* What to do:
This task calls for copying every line of the records that includes the word "PEld".

* Listed records:

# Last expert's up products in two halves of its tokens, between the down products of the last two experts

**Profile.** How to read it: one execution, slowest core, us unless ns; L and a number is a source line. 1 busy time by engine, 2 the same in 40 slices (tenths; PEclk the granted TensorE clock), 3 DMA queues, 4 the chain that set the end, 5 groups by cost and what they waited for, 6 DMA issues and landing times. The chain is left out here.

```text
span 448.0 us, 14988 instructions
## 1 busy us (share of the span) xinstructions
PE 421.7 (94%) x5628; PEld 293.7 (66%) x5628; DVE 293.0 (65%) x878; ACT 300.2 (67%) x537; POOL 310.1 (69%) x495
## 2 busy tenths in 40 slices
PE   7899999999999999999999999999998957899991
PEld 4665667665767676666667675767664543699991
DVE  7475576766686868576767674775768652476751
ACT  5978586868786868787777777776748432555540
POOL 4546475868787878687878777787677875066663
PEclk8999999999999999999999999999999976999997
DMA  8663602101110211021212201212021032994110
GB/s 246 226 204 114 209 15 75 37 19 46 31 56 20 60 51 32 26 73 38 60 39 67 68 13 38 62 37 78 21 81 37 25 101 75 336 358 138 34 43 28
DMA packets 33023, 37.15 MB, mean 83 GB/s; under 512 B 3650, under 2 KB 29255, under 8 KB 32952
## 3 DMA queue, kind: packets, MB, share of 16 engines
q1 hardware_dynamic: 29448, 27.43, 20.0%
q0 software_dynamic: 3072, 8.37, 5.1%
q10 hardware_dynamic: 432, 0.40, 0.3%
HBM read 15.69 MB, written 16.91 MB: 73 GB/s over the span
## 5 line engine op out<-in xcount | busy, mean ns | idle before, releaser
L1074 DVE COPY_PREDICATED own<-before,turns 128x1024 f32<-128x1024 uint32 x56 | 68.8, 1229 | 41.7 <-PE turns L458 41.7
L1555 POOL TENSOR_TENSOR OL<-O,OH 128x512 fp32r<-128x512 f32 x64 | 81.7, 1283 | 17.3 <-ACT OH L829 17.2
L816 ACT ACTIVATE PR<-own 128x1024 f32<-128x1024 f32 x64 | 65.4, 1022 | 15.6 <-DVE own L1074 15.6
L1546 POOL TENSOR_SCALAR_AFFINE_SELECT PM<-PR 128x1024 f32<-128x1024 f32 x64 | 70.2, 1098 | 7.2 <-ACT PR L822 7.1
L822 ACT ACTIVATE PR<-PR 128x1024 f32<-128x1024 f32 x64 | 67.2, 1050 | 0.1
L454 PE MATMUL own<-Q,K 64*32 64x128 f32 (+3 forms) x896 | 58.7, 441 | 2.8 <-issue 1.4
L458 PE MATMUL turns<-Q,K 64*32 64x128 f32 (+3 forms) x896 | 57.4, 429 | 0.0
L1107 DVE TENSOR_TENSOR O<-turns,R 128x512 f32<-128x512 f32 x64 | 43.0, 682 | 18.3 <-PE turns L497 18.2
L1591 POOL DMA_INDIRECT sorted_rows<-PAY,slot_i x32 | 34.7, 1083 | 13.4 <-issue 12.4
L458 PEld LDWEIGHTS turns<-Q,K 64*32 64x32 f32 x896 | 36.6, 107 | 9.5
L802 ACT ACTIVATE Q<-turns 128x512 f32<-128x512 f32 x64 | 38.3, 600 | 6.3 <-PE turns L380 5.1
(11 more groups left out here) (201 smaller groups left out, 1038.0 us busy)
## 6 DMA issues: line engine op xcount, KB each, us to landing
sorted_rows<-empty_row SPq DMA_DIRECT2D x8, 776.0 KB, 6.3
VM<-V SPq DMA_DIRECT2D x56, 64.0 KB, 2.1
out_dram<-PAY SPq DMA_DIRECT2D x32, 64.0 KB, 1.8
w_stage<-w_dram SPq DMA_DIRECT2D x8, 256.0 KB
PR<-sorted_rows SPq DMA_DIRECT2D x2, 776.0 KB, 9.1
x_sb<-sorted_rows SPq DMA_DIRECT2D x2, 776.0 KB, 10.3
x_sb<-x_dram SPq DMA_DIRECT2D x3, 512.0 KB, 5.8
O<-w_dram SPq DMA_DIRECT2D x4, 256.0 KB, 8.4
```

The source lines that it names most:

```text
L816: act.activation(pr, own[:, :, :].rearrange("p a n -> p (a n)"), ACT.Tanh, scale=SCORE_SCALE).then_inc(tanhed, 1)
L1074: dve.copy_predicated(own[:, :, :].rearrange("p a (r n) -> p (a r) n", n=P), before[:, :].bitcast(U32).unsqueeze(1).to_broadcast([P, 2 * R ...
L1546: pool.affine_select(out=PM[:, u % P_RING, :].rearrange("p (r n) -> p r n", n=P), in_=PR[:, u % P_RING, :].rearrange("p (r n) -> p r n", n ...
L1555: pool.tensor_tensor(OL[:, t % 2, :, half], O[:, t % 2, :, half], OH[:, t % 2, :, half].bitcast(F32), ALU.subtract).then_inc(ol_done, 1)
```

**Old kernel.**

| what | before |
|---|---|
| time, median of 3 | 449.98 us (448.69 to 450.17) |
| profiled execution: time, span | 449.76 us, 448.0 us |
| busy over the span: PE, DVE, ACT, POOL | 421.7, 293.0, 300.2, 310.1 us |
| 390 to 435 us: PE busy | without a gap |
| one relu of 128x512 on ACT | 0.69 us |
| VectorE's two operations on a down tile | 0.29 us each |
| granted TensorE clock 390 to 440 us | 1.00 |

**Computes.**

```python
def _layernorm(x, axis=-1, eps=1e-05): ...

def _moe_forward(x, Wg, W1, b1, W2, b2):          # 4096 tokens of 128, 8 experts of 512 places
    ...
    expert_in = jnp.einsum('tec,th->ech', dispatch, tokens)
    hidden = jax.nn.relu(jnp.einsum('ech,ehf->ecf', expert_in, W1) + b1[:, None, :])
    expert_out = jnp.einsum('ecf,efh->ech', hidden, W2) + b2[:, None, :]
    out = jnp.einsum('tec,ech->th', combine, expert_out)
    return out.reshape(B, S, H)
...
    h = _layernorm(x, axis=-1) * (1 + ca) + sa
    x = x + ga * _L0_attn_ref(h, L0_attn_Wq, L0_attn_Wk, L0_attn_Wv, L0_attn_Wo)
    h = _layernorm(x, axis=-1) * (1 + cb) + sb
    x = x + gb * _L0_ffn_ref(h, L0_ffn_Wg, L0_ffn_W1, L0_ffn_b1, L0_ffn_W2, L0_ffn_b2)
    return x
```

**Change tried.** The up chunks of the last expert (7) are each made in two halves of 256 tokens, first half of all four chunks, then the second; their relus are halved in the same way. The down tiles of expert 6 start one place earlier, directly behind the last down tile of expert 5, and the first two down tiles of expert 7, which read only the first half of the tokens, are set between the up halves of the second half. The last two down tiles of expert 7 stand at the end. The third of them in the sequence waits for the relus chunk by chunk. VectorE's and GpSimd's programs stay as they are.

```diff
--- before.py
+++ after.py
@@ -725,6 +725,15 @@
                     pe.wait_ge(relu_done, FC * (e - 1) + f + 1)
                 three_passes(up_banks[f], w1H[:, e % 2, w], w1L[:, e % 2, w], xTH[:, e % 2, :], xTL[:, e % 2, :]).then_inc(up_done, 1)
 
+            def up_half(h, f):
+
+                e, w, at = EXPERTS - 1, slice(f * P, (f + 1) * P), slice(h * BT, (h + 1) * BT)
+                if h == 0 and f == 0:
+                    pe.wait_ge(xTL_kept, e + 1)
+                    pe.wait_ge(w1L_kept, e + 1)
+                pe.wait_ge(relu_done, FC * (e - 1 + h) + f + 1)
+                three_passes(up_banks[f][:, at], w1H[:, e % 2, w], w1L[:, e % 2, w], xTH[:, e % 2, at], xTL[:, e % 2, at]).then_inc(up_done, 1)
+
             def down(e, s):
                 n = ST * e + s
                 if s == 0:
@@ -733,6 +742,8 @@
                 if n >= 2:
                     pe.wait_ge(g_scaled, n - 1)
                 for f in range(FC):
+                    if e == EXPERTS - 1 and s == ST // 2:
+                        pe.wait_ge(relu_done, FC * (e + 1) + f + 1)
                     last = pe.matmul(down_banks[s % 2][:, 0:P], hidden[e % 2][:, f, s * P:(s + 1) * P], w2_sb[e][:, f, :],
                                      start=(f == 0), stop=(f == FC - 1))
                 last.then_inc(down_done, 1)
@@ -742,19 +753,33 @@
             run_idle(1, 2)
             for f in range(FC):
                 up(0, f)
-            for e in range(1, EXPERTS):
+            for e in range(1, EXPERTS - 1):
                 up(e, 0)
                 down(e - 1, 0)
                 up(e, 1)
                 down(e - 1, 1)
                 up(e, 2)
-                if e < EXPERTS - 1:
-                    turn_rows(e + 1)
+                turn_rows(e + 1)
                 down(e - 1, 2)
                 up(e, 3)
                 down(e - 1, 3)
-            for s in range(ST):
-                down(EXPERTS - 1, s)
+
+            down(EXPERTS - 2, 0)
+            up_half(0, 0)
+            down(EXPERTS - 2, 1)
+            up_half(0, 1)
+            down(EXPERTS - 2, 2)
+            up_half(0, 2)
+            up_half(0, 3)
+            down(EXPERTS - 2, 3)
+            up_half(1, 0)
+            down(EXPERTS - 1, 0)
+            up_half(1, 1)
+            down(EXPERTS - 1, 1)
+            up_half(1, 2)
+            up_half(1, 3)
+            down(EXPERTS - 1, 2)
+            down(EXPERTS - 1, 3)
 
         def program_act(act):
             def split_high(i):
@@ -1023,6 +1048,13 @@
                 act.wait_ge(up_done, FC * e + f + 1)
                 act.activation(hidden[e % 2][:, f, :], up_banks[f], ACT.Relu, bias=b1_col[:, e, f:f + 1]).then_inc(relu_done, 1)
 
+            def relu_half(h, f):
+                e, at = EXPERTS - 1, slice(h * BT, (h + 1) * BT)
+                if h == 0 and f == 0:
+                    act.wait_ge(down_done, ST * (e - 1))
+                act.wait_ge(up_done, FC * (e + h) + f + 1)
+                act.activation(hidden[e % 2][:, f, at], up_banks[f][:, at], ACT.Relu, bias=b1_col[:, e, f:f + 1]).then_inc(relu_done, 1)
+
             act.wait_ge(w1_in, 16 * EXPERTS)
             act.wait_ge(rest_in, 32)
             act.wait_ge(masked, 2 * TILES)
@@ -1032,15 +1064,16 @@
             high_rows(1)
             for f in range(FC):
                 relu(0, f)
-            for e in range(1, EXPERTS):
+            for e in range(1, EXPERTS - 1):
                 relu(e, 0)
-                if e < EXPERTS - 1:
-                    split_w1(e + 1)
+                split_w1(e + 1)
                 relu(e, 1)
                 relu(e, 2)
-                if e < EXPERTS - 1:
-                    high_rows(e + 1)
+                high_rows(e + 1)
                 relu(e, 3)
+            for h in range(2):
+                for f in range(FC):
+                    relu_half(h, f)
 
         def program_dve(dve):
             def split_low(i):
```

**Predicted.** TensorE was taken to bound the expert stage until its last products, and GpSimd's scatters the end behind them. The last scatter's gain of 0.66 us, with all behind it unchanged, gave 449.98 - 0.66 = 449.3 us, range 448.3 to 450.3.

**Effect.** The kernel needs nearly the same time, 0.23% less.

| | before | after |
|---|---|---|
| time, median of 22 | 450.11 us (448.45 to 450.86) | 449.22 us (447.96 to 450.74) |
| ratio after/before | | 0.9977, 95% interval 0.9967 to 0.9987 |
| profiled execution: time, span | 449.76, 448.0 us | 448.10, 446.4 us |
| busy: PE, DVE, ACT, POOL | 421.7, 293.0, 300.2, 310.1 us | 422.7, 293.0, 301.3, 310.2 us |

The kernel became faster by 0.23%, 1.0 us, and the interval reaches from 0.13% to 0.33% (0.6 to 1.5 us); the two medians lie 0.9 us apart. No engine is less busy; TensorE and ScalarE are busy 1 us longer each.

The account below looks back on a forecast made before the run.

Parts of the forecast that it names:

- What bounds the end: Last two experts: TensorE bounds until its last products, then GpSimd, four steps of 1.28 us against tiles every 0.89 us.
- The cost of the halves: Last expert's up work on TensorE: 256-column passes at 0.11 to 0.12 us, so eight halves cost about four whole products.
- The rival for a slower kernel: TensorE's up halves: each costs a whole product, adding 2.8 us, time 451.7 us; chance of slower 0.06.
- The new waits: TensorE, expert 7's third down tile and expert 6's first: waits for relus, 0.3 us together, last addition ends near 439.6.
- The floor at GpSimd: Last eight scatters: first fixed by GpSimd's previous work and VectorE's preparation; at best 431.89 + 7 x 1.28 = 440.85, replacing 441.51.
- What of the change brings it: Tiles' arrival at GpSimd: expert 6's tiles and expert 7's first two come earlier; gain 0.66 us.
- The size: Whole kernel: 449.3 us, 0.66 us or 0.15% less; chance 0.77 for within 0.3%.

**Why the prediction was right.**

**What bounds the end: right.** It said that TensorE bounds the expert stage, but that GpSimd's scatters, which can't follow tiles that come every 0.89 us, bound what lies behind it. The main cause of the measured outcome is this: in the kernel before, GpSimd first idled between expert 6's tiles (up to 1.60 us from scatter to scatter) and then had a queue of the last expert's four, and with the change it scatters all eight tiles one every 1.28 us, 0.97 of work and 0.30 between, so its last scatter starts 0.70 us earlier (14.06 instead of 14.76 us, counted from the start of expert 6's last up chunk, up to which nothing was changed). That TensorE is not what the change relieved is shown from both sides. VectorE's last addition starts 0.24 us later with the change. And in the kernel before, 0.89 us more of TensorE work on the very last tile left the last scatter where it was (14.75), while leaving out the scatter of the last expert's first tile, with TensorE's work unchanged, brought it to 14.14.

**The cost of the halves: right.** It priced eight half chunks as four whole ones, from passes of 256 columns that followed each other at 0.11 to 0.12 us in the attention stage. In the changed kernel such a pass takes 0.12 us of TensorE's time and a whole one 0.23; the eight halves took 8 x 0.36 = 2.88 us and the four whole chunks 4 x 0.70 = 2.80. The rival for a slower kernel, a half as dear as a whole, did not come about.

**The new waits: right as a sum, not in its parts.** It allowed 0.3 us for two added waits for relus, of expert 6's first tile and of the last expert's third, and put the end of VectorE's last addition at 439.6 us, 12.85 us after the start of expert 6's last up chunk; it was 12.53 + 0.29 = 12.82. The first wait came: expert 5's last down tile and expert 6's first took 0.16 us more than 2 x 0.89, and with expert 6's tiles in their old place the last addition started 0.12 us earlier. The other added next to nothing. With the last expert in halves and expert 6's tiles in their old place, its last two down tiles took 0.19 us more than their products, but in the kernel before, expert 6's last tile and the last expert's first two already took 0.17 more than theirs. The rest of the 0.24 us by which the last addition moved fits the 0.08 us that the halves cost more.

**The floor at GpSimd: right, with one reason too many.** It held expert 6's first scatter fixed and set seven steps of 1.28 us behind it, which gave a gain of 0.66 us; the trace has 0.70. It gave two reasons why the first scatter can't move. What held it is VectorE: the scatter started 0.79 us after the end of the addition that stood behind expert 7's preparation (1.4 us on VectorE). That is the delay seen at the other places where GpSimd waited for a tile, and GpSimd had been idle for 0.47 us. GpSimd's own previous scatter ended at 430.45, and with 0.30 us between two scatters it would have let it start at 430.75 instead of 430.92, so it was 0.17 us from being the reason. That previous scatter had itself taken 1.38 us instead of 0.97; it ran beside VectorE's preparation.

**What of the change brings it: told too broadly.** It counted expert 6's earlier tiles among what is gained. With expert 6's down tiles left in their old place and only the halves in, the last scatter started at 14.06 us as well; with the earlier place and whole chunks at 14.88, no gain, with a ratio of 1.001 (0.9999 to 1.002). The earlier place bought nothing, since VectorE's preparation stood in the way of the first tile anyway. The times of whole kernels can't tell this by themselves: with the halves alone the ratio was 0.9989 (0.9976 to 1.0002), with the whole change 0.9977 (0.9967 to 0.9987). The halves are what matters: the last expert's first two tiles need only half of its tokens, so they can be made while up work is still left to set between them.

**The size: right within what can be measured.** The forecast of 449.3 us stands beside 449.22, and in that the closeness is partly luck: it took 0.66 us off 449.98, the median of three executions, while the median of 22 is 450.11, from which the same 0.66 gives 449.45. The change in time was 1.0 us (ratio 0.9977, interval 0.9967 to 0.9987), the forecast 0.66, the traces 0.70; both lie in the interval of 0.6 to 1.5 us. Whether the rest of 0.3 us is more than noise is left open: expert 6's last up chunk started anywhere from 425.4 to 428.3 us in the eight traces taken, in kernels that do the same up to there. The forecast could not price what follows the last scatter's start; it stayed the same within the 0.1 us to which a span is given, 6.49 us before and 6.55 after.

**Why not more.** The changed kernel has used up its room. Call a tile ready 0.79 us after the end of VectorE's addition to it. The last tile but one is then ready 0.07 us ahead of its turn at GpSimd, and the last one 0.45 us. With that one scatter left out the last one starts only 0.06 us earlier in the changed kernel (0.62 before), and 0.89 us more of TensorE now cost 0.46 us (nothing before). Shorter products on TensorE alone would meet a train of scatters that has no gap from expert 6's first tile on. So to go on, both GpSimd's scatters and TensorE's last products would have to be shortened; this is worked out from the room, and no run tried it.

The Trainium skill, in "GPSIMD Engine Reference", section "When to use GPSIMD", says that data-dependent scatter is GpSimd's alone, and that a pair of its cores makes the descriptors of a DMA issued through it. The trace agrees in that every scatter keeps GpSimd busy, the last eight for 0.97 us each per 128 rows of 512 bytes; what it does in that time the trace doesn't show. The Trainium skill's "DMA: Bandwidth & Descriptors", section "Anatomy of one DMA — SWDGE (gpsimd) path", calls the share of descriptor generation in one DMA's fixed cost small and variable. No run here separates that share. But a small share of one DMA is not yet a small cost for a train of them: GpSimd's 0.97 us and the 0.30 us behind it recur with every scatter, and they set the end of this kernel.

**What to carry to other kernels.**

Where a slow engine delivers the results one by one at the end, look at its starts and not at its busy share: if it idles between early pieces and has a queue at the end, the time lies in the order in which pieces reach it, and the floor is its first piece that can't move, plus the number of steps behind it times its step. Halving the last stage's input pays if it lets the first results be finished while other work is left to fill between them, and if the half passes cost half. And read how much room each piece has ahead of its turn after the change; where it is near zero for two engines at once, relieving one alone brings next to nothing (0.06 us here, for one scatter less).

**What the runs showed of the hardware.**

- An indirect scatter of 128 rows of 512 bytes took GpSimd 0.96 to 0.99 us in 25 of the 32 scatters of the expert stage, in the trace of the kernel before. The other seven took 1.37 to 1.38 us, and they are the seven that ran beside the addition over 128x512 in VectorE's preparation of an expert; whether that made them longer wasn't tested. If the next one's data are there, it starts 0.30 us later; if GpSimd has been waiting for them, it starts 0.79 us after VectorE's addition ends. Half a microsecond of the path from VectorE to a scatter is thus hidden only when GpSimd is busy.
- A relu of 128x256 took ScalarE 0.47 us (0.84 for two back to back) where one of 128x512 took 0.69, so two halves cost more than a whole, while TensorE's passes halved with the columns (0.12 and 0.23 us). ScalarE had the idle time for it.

* Problem solution:
PE 421.7 (94%) x5628; PEld 293.7 (66%) x5628; DVE 293.0 (65%) x878; ACT 300.2 (67%) x537; POOL 310.1 (69%) x495
PEld 4665667665767676666667675767664543699991
L458 PEld LDWEIGHTS turns<-Q,K 64*32 64x32 f32 x896 | 36.6, 107 | 9.5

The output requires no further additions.